United States District Court, E.D. Pennsylvania
Oct 15, 2021
Civil Action 12-CV-6548 (E.D. Pa. Oct. 15, 2021)

Opinion

Civil Action 12-CV-6548

10-15-2021

TELFORD BOROUGH AUTHORITY, Plaintiff, v. UNITED STATE ENVIRONMENTAL PROTECTION AGENCY, et al., Defendants.


MEMORANDUM OPINION

LYNNE A. SITARSKI, United States Magistrate Judge

Pending before the Court is Plaintiff's Motion to Deem Certain Allegations in Plaintiff's Complaint Admitted (ECF No. 182), Defendants' Response in Opposition thereto (ECF No. 185) and Plaintiff's Reply in Support (ECF No. 188). For the following reasons, the Court denies Plaintiff's motion without prejudice.

The Honorable C. Darnell Jones, II referred the matter to me for disposition pursuant to 28 U.S.C. § 636(b)(1)(A). (Order, ECF No. 191).

Plaintiff moves to deem admitted 127 paragraph-form allegations in its Amended Complaint on the basis that the corresponding responses in Defendants' Answer fail to comply with Federal Rule of Civil Procedure 8's pleading standard. (Memo. in Supp. of Mot. to Deem Admitted, ECF No. 182-1, at 1-3). Specifically, Plaintiff argues that Defendants' responses to these allegations - that they involve either “a conclusion of law to which no response is required” or a “document [that] speaks for itself” - do not admit, deny, or assert a lack of knowledge as to the allegations in the complaint, as required by Rule 8. (Id. at 4-10; see generally Am. Compl, ECF No. 165; Answer, ECF No. 170; see also Fed. R. Civ. P. 8(b)(1), (5)). Plaintiff cites a plethora of cases from a variety of district courts holding that Rule 8 does not permit these types of responses. (Memo. in Supp. of Mot. to Deem Admitted, ECF No. 182-1, at 5, 7-9 (citations omitted)). It maintains that proper responses are “exceedingly crucial” in this case because most of its claims arise under the Administrative Procedure Act and Plaintiff therefore cannot “ascertain the truth about these factual allegations within the normal process of discovery . . . .” (Id. at 10 n.1).

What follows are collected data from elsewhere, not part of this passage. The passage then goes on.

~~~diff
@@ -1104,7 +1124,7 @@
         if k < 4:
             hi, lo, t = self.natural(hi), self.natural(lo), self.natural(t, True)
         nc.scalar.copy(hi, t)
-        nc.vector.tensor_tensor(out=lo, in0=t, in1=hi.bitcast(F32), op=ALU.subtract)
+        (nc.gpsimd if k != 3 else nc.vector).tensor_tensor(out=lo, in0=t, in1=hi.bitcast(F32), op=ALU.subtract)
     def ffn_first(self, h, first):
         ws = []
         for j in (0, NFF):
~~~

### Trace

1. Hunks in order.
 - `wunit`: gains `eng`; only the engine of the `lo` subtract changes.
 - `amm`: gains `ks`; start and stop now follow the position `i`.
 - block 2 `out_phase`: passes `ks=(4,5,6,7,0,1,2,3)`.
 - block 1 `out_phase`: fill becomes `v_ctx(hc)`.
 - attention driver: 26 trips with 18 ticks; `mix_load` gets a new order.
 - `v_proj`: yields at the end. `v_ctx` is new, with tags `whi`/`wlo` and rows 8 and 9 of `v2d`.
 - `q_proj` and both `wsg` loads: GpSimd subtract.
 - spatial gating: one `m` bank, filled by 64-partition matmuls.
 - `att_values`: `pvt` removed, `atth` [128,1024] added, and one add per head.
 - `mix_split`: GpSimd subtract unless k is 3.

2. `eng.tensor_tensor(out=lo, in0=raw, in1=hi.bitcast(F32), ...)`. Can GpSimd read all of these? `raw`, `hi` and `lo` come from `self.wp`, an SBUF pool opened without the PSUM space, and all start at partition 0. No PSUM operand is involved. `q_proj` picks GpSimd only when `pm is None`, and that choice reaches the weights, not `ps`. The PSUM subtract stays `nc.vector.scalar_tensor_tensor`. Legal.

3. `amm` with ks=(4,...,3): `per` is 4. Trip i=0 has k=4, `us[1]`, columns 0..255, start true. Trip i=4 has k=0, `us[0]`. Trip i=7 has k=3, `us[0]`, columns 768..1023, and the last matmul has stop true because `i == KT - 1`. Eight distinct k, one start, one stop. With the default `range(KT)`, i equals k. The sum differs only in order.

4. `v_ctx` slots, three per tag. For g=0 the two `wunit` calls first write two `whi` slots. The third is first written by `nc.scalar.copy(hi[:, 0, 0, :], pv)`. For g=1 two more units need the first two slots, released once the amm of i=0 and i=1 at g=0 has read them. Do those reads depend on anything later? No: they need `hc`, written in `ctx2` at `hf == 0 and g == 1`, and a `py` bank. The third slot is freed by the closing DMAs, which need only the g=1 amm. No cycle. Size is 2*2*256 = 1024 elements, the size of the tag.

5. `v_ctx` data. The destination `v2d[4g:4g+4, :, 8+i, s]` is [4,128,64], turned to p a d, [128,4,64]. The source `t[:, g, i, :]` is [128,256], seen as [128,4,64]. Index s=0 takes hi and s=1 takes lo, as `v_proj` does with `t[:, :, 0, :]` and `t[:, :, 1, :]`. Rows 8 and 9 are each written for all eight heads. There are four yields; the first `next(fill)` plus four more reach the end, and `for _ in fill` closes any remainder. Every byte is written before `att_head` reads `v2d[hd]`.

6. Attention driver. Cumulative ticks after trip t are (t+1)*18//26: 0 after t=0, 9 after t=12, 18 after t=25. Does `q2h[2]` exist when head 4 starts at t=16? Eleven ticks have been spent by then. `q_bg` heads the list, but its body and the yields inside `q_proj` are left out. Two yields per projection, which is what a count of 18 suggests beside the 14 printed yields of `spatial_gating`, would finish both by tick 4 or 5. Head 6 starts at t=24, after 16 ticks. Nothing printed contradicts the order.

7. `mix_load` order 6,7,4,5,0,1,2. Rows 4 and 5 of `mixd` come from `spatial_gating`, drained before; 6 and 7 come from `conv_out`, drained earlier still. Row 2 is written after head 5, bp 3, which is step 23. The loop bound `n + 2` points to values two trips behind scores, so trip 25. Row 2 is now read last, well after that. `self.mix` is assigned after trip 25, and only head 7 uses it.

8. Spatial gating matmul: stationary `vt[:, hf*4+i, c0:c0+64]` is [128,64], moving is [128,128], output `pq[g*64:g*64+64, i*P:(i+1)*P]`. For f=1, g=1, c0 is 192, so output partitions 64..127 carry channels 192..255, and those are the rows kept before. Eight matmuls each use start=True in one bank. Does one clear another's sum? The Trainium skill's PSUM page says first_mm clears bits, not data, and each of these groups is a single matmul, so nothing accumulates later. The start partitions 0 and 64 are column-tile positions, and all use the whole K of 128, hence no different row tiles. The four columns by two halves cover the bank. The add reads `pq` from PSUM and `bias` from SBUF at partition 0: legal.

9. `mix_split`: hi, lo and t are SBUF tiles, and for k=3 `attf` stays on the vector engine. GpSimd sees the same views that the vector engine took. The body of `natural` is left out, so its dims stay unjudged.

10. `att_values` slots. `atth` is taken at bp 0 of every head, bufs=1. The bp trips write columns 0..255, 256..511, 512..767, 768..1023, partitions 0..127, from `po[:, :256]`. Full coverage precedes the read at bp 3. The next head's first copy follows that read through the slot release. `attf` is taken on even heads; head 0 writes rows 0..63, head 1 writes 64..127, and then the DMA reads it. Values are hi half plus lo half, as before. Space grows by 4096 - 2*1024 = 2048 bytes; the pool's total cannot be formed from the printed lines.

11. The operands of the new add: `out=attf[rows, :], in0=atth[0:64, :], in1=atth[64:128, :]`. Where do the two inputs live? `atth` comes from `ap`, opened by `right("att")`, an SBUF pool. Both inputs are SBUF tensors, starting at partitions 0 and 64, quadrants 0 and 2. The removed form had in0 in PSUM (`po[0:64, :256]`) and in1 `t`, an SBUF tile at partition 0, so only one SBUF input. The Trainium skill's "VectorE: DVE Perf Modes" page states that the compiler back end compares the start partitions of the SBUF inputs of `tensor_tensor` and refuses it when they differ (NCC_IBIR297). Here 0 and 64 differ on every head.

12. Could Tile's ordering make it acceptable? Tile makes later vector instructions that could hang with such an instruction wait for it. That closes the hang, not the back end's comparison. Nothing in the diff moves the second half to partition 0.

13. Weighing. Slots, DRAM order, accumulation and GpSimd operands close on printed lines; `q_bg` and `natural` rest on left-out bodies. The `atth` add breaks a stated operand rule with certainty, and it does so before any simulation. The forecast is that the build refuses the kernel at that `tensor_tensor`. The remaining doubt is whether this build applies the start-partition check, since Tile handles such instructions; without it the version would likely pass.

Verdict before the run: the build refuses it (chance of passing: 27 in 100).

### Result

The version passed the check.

Defendants point to a few district court cases permitting responses like those made in its Answer but otherwise do not challenge the cases upon which Plaintiff relies. (Resp., ECF No. 185, at 1-2 & n.1). Instead, they cite several cases purportedly supporting the proposition that their Answer's “general denial” of any allegations not specifically admitted, read alongside the responses at issue, which do not specifically admit the allegations, results in their effective denial. (Id. at 2-4 (citations omitted); see also Answer, ECF No. 170, at 58 (“GENERAL DENIAL” - “EPA denies any allegation in the Amended Complaint not specifically admitted herein.”)). Defendants insist that deeming Plaintiff's allegations admitted would constitute “an extraordinary and draconian sanction” and point out that in all of Plaintiff's cited cases but one (involving different facts) the court permitted the answering party leave to amend. (Id. at 4-5). Indeed, they claim that prior to filing their response brief they sought Plaintiff's consent to amend their answer to resolve the motion, but Plaintiff refused. (Id. at 4 n.4). Defendants request permission to amend in lieu of the Court deeming Plaintiff's allegations admitted. (Id. at 6).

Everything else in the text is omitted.